Nicht genehmigungsbedürftige ortsfeste Anlagen zum Umfüllen oder Lagern von Kraftstoffen, Kraftstoffgemischen oder Rohbenzin: Inbetriebnahme anzeigen
Wenn Sie eine nicht genehmigungsbedürftige ortsfeste Anlage zum Umfüllen oder Lagern von Ottokraftstoffen, Kraftstoffgemischen oder Rohbenzin in Betrieb nehmen möchten, müssen Sie dies vorher bei der zuständigen Behörde anzeigen.
Nicht genehmigungsbedürftig sind Anlagen, die kein Genehmigungsverfahren im Sinne des Bundes-Immissionsschutzgesetzes durchlaufen müssen.
Zuständige Stelle
Immissionsschutzbehörden der Landkreise, kreisfreien Städte und großen kreisangehörigen Städte
Kosten (Gebühren, Auslagen, etc.)
Es fallen keine Kosten an.
Hinweise (Besonderheiten)
Erstatten Sie die Anzeige nicht, nicht richtig oder nicht rechtzeitig, begehen Sie eine Ordnungswidrigkeit.
Voraussetzungen
Sie möchten eine nicht genehmigungsbedürftige ortsfeste Anlage zum Umfüllen oder Lagern von Ottokraftstoffen, Kraftstoffgemischen oder Rohbenzin in Betrieb nehmen.
Verfahrensablauf
- Sie reichen Ihre Anzeige bei der für Sie zuständigen Behörde ein.
- Die zuständige Behörde prüft Ihre Anzeige.
- Bei Bedarf kommt die zuständige Behörde für Rückfragen auf Sie zu.
Fristen
Sie müssen die Anzeige vor der beabsichtigten Inbetriebnahme der Anlage einreichen.
Rechtsbehelf
Keiner.

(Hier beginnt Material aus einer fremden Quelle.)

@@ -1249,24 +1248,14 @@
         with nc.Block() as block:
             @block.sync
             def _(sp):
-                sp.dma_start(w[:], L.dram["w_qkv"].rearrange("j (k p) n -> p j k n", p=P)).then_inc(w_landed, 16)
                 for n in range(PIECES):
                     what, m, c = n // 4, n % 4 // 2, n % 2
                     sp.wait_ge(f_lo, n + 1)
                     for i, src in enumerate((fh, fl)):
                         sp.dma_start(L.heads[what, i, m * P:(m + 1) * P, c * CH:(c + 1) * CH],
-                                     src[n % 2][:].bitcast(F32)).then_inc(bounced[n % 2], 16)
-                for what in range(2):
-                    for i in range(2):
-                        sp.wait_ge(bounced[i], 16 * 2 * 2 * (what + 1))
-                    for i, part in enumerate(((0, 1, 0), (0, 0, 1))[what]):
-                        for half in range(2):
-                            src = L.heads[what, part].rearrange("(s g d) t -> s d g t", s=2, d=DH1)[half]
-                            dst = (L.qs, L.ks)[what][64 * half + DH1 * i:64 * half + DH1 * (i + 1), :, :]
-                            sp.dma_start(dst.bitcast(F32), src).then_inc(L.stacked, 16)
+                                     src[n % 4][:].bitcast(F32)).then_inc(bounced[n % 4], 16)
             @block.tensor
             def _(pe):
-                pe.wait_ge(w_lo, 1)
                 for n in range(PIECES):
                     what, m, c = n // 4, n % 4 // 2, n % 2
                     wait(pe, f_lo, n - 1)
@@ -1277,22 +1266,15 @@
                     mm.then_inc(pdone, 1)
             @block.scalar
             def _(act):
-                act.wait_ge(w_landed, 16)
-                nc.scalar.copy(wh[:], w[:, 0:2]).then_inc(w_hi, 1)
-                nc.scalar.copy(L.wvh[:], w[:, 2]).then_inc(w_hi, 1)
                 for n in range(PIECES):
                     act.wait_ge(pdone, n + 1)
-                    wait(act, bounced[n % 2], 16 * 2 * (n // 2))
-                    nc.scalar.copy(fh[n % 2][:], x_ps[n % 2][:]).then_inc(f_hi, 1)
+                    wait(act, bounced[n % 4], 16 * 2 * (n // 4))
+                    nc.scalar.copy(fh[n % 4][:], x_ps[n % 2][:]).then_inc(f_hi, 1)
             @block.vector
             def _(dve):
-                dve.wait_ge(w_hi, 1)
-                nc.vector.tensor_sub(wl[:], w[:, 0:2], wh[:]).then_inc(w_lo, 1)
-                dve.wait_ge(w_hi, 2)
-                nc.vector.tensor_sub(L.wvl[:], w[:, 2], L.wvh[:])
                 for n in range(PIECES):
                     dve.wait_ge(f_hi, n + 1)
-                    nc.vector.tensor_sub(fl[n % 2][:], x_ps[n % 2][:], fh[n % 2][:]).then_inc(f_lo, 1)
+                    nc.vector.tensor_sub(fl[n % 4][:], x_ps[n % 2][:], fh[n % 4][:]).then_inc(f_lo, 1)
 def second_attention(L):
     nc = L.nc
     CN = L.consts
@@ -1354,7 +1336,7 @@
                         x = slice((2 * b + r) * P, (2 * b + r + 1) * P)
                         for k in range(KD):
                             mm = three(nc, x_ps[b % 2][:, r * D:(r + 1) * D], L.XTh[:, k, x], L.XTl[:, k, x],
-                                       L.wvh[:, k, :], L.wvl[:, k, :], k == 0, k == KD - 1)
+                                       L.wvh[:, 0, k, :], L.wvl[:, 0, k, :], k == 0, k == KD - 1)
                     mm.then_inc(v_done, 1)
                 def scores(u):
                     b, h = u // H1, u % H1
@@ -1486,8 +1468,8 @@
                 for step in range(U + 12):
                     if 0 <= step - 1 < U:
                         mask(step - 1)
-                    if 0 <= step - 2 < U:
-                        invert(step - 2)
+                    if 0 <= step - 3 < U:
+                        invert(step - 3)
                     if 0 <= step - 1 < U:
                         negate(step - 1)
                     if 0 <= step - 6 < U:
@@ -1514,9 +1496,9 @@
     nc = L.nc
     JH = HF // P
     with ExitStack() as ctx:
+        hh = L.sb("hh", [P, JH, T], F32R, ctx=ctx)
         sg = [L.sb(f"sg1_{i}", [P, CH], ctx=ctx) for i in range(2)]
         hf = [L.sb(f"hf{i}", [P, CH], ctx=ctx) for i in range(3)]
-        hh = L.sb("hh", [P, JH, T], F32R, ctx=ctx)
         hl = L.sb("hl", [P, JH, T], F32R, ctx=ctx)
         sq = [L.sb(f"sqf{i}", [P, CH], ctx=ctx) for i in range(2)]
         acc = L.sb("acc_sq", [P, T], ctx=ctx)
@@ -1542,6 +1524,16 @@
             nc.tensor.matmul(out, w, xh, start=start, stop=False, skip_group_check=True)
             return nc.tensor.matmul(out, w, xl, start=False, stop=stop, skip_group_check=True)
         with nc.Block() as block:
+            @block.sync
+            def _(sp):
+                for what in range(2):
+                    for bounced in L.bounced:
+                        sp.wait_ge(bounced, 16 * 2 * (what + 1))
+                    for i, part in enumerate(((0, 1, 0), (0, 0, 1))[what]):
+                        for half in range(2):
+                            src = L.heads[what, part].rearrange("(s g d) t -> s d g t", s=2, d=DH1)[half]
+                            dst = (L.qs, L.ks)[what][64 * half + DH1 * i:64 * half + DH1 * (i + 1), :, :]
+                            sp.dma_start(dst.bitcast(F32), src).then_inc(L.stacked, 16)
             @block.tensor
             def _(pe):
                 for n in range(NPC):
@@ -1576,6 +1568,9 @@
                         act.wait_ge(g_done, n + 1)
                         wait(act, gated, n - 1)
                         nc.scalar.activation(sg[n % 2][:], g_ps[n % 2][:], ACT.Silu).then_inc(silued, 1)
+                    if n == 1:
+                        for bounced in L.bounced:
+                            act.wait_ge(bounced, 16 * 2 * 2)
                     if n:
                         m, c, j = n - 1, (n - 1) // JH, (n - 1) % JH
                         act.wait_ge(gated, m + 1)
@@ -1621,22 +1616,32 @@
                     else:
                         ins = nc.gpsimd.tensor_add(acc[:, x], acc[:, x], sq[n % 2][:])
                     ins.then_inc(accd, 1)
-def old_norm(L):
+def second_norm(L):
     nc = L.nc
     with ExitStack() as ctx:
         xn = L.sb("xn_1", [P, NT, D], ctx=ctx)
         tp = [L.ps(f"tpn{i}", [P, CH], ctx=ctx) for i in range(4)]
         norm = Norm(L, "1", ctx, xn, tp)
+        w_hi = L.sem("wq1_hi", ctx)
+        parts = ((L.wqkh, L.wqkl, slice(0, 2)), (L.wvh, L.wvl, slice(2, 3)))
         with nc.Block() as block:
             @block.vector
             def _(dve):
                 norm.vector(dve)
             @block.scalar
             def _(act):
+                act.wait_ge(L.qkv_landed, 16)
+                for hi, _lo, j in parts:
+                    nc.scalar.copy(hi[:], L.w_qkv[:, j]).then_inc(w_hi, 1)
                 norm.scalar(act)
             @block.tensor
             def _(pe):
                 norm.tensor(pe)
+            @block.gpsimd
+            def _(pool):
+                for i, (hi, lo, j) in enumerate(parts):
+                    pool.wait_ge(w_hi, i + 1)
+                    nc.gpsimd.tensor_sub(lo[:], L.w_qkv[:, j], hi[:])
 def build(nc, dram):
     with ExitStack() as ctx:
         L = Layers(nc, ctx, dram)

Bei der Verwaltungsleistung handelt es sich um einen Realakt, gegen den kein Rechtsbehelf möglich ist.
Handlungsgrundlage(n)
- § 8 Verordnung zur Begrenzung der Emissionen flüchtiger organischer Verbindungen beim Umfüllen oder Lagern von Ottokraftstoffen, Kraftstoffgemischen oder Rohbenzin) (20. BImSchV)
- Zwanzigste Verordnung zur Durchführung des Bundes-Immissionsschutzgesetzes (20. BImSchV)
- Bundes-Immissionsschutzgesetz (BImSchG)
- Vierte Verordnung zur Durchführung des Bundes-Immissionsschutzgesetzes (4. BImSchV)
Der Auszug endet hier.